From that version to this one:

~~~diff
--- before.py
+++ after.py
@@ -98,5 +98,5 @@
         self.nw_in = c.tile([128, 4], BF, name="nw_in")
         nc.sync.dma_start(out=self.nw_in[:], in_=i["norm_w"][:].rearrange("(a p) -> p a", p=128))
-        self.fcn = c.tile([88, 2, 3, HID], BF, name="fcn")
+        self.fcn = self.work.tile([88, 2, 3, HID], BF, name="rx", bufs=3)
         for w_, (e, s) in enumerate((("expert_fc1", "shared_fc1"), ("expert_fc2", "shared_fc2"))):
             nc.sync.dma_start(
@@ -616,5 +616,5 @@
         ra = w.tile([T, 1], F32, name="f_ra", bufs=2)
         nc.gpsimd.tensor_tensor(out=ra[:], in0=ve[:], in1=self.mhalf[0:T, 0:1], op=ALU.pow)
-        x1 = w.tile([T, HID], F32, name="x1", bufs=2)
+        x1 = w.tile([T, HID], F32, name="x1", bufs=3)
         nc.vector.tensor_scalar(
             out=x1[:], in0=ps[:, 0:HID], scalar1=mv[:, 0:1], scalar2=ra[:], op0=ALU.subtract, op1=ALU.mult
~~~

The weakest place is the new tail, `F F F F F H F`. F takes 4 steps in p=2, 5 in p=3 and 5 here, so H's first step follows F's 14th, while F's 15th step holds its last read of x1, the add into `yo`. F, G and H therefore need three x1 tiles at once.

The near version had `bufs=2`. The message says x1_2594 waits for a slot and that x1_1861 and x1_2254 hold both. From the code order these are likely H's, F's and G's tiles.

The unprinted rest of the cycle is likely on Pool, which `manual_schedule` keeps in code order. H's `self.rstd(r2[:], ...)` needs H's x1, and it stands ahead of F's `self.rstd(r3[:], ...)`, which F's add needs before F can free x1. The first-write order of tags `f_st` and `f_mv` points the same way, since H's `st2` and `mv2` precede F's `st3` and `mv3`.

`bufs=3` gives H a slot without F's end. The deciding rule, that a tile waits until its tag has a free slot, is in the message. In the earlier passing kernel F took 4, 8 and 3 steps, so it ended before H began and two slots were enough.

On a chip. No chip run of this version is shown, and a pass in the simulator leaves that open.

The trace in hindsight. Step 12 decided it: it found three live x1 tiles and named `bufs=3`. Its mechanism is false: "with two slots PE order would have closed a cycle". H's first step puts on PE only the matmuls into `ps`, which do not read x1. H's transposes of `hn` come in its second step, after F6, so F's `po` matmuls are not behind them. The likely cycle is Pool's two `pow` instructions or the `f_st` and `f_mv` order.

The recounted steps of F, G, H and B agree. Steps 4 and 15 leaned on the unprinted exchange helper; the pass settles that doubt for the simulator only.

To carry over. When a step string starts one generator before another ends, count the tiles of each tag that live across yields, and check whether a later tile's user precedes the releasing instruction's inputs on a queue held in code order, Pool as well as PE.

____

### Problem details
Your task is to repeat every entry exactly.

### Result of the task
From that version to this one:

~~~diff
--- before.py
+++ after.py
@@ -98,5 +98,5 @@
         self.nw_in = c.tile([128, 4], BF, name="nw_in")
         nc.sync.dma_start(out=self.nw_in[:], in_=i["norm_w"][:].rearrange("(a p) -> p a", p=128))
-        self.fcn = c.tile([88, 2, 3, HID], BF, name="fcn")
+        self.fcn = self.work.tile([88, 2, 3, HID], BF, name="rx", bufs=3)
         for w_, (e, s) in enumerate((("expert_fc1", "shared_fc1"), ("expert_fc2", "shared_fc2"))):
             nc.sync.dma_start(
@@ -616,5 +616,5 @@
         ra = w.tile([T, 1], F32, name="f_ra", bufs=2)
         nc.gpsimd.tensor_tensor(out=ra[:], in0=ve[:], in1=self.mhalf[0:T, 0:1], op=ALU.pow)
-        x1 = w.tile([T, HID], F32, name="x1", bufs=2)
+        x1 = w.tile([T, HID], F32, name="x1", bufs=3)
         nc.vector.tensor_scalar(
             out=x1[:], in0=ps[:, 0:HID], scalar1=mv[:, 0:1], scalar2=ra[:], op0=ALU.subtract, op1=ALU.mult
~~~

The weakest place is the new tail, `F F F F F H F`. F takes 4 steps in p=2, 5 in p=3 and 5 here, so H's first step follows F's 14th, while F's 15th step holds its last read of x1, the add into `yo`. F, G and H therefore need three x1 tiles at once.

The near version had `bufs=2`. The message says x1_2594 waits for a slot and that x1_1861 and x1_2254 hold both. From the code order these are likely H's, F's and G's tiles.

The unprinted rest of the cycle is likely on Pool, which `manual_schedule` keeps in code order. H's `self.rstd(r2[:], ...)` needs H's x1, and it stands ahead of F's `self.rstd(r3[:], ...)`, which F's add needs before F can free x1. The first-write order of tags `f_st` and `f_mv` points the same way, since H's `st2` and `mv2` precede F's `st3` and `mv3`.

`bufs=3` gives H a slot without F's end. The deciding rule, that a tile waits until its tag has a free slot, is in the message. In the earlier passing kernel F took 4, 8 and 3 steps, so it ended before H began and two slots were enough.

On a chip. No chip run of this version is shown, and a pass in the simulator leaves that open.

The trace in hindsight. Step 12 decided it: it found three live x1 tiles and named `bufs=3`. Its mechanism is false: "with two slots PE order would have closed a cycle". H's first step puts on PE only the matmuls into `ps`, which do not read x1. H's transposes of `hn` come in its second step, after F6, so F's `po` matmuls are not behind them. The likely cycle is Pool's two `pow` instructions or the `f_st` and `f_mv` order.

The recounted steps of F, G, H and B agree. Steps 4 and 15 leaned on the unprinted exchange helper; the pass settles that doubt for the simulator only.

To carry over. When a step string starts one generator before another ends, count the tiles of each tag that live across yields, and check whether a later tile's user precedes the releasing instruction's inputs on a queue held in code order, Pool as well as PE.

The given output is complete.